Media literacy offers an answer. The internationally recognized definition of media literacy, and one used to mandate media literacy in Canada’s public schools, is “the ability to access, analyze, evaluate, and produce communication in a variety of forms.” Media literacy extends the traditional notion of literacy to include electronic forms of communication. In fact, media literacy is nothing new. It is the same old literacy with a fancy name. Like print literacy, media literacy is a lifelong process And like print literacy, the fact that people can make sense of words on a page without moving their lips (or watch TV which talking on the phone) doesn’t necessarily mean they are literate.
Media education recognizes that raw information is probably worse than useless if people do not have the skills to organize, evaluate, and make it work for them. According to its champions, media education builds the necessary information processing skills to negotiate contemporary society in way that are both personally and socially satisfying.
Media literacy is not only about reading. Increased access to video equipment, computers, and other new technologies means that consumers also have the ability to produce their own messages. In 1992, there were 40,000 electronic bulletin board services in he United States. By 1993, the number had skyrocketed to 60,000. Consumer video equipment wed to computers offers unforeseen avenues to produce and transmit words and pictures anywhere in the world.
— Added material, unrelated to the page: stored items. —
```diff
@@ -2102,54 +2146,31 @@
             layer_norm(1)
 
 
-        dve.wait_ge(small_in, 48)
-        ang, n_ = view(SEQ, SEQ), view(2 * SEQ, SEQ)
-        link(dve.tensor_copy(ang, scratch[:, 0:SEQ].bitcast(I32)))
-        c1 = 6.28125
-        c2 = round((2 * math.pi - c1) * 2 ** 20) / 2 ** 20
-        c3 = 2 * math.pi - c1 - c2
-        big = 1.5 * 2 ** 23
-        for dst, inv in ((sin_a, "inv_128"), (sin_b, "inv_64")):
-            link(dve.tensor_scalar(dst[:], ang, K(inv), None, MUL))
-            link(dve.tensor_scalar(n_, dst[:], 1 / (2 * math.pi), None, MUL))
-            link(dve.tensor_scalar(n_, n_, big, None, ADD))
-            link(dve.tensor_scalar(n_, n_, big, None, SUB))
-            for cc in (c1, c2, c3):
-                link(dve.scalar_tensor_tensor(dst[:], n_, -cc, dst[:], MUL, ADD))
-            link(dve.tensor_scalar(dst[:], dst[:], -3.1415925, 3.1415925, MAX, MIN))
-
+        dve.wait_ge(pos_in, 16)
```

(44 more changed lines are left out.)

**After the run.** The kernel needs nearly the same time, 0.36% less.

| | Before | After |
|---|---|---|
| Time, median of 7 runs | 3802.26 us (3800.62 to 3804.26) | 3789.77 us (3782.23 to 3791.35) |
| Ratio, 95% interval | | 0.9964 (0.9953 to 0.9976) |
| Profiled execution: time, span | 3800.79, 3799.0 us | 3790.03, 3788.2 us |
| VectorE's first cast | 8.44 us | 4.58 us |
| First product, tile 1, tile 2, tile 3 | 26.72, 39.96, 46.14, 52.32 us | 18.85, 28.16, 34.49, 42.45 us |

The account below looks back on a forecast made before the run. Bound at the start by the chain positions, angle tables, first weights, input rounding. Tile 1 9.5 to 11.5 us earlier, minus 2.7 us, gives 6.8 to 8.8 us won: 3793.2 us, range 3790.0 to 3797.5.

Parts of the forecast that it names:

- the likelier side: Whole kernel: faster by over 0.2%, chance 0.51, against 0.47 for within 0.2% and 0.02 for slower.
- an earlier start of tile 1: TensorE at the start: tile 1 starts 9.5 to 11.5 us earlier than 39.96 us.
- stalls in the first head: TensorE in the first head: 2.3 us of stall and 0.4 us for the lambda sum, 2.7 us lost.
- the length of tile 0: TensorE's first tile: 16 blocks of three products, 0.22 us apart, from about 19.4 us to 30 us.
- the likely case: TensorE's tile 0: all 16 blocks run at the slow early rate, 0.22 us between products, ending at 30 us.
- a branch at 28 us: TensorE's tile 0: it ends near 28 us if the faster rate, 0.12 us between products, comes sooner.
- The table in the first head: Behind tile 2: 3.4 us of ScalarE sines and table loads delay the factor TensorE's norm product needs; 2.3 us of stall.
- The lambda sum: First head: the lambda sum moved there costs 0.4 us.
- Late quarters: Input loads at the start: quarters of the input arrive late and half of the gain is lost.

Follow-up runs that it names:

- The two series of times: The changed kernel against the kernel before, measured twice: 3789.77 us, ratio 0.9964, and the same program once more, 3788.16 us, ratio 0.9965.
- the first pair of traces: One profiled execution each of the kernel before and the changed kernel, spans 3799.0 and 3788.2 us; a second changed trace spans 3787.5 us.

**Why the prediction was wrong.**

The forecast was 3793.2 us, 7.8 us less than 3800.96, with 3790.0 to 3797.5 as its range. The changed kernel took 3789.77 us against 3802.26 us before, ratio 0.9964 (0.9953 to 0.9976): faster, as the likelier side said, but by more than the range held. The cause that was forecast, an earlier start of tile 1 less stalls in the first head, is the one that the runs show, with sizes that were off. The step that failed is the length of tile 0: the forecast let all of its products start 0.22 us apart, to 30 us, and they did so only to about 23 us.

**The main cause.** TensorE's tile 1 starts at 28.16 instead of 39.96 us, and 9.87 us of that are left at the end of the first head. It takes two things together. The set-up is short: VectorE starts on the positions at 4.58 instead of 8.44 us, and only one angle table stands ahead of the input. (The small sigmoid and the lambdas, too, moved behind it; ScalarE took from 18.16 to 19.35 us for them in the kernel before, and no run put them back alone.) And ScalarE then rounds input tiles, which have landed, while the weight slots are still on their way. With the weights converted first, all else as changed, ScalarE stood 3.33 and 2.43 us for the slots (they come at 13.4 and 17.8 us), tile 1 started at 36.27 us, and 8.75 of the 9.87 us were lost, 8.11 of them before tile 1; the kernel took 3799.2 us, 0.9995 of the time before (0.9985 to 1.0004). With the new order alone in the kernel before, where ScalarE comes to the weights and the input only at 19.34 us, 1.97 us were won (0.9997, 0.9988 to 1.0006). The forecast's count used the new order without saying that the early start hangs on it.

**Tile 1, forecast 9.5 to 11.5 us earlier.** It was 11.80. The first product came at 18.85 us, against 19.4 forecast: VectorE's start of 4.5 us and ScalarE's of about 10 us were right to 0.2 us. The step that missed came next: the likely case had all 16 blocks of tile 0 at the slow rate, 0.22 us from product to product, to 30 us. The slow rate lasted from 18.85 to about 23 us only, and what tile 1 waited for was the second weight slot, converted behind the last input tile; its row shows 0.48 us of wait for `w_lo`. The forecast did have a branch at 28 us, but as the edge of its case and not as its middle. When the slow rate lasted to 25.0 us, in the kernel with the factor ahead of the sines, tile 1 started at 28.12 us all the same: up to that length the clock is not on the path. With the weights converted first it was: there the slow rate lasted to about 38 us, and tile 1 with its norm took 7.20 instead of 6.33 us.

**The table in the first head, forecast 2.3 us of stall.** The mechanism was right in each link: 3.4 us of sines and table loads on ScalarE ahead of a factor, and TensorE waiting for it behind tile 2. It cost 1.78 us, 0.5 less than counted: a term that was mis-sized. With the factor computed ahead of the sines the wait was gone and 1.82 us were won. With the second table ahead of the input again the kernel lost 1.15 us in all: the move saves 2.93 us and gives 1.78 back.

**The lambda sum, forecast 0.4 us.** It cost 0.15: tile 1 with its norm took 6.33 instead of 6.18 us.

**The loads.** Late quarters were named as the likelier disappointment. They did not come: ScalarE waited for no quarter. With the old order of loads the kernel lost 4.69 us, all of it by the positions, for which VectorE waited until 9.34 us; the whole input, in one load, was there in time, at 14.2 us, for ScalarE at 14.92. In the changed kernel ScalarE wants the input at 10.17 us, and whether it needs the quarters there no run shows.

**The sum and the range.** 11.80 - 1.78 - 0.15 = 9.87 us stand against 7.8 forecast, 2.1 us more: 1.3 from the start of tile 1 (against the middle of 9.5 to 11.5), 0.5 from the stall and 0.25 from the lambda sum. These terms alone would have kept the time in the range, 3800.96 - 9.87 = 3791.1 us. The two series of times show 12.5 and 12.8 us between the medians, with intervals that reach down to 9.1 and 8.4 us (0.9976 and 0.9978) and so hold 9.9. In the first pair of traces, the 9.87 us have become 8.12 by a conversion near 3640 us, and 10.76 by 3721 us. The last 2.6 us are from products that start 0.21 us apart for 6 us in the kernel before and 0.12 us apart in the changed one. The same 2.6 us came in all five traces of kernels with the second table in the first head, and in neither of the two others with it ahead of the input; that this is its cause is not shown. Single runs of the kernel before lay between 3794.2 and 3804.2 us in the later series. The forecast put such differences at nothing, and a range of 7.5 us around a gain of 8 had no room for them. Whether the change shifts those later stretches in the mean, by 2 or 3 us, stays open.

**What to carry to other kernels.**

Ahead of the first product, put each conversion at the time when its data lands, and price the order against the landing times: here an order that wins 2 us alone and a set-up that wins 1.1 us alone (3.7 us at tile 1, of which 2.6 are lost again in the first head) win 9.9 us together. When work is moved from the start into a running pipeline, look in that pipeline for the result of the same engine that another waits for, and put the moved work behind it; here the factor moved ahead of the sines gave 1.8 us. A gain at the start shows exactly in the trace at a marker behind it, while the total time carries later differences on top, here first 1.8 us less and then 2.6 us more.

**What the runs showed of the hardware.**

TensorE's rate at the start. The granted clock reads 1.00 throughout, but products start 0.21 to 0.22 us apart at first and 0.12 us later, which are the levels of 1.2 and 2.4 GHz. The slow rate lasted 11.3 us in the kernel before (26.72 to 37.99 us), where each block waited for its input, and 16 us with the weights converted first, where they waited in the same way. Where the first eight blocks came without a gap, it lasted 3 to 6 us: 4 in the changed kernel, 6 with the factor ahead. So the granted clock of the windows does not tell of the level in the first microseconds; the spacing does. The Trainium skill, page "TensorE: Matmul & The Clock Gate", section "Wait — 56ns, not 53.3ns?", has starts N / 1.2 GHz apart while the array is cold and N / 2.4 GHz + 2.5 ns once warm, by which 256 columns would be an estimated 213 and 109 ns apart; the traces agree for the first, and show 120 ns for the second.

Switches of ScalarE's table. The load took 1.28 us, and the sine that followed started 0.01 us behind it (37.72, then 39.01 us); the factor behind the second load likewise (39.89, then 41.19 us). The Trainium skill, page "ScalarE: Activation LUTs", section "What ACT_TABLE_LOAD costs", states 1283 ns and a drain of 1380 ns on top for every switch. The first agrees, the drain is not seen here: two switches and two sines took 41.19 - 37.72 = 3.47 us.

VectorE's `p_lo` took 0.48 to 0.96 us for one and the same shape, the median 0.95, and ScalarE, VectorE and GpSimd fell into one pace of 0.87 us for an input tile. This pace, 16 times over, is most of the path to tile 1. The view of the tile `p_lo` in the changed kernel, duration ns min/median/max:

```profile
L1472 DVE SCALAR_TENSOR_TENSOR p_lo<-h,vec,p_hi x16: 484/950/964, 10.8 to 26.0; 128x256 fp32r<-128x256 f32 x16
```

People are desperate to learn how to use information technologies. In its second year, the Multimedia Institute at San Francisco State University has a waiting list of 300 students.
As people become more sophisticated media users, these skills carry a tremendous potential for the revitalization of both education and the arts in an Age of Information. Media education provides a structure for discourse on diverse and sometimes polarized issues-independent versus mainstream media., stereotyping versus alternative representation., consumerism, propaganda, and censorship. It offers methods for articulate self-expression about media information that can be transferred to a variety of personal and civic purposes.
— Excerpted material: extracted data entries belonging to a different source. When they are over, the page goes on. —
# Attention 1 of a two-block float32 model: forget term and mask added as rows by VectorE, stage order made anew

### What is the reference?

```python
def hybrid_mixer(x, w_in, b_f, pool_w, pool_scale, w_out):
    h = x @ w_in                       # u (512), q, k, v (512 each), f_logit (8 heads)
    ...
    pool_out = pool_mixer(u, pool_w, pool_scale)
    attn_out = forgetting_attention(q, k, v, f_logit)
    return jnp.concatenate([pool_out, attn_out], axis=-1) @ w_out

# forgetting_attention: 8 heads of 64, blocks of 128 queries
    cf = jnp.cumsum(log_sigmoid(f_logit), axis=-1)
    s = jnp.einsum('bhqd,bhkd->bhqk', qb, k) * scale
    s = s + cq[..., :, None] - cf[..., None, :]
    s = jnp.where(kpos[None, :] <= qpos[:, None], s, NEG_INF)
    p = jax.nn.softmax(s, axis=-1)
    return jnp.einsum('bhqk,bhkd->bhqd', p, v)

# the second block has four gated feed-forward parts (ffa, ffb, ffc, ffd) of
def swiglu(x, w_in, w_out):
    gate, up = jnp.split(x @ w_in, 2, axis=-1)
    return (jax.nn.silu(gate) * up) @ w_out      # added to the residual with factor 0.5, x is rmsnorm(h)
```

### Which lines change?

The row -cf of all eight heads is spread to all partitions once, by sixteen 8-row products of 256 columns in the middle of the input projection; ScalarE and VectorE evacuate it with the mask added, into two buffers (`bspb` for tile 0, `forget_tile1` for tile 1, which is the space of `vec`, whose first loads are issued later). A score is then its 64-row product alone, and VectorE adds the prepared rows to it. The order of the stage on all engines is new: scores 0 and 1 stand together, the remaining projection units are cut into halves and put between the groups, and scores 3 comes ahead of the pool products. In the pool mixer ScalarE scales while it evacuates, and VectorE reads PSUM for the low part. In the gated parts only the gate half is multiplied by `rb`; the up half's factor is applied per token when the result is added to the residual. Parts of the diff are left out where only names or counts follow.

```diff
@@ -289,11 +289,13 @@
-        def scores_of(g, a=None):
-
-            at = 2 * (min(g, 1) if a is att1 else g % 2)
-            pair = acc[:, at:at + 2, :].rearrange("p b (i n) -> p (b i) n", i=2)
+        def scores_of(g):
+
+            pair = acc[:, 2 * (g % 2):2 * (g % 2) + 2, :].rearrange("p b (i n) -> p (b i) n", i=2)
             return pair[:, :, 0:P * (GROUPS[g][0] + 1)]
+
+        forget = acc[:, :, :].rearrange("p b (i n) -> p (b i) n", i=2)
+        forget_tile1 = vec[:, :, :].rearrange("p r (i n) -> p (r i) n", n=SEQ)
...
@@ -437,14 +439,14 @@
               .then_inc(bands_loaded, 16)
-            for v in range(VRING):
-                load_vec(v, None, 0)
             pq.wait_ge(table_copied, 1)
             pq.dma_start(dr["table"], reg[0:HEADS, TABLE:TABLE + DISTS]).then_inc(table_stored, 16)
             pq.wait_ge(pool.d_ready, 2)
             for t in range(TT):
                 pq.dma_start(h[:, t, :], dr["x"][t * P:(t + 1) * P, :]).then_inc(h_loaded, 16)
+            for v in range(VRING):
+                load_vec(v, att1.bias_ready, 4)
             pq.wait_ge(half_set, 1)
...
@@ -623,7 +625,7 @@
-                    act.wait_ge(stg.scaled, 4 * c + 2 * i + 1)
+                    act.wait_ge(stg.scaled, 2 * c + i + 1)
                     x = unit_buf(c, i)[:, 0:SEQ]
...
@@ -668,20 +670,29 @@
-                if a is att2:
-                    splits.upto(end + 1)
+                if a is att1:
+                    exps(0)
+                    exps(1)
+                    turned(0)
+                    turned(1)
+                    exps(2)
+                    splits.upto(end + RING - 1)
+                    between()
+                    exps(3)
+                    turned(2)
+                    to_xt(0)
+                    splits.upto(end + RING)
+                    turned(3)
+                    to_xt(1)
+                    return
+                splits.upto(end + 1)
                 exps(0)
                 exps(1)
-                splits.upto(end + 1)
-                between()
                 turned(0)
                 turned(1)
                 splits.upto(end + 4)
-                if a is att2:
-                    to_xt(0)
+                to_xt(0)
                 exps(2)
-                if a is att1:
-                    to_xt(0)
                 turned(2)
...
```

The discursive kind of literacy envisioned by media educators demand a cultural, historical, economic, and social context for complete understanding of media messages. The process begins when the reader mentally questions mediated information in books, on television, and in all sorts of pop culture messages. This process of questioning information is what media literacy education is all about. As Elizabeth Thoman, executive director of the Center for Media and Values in Los Angeles says, “Media literacy is not about finding the right answers, but about asking the right questions.”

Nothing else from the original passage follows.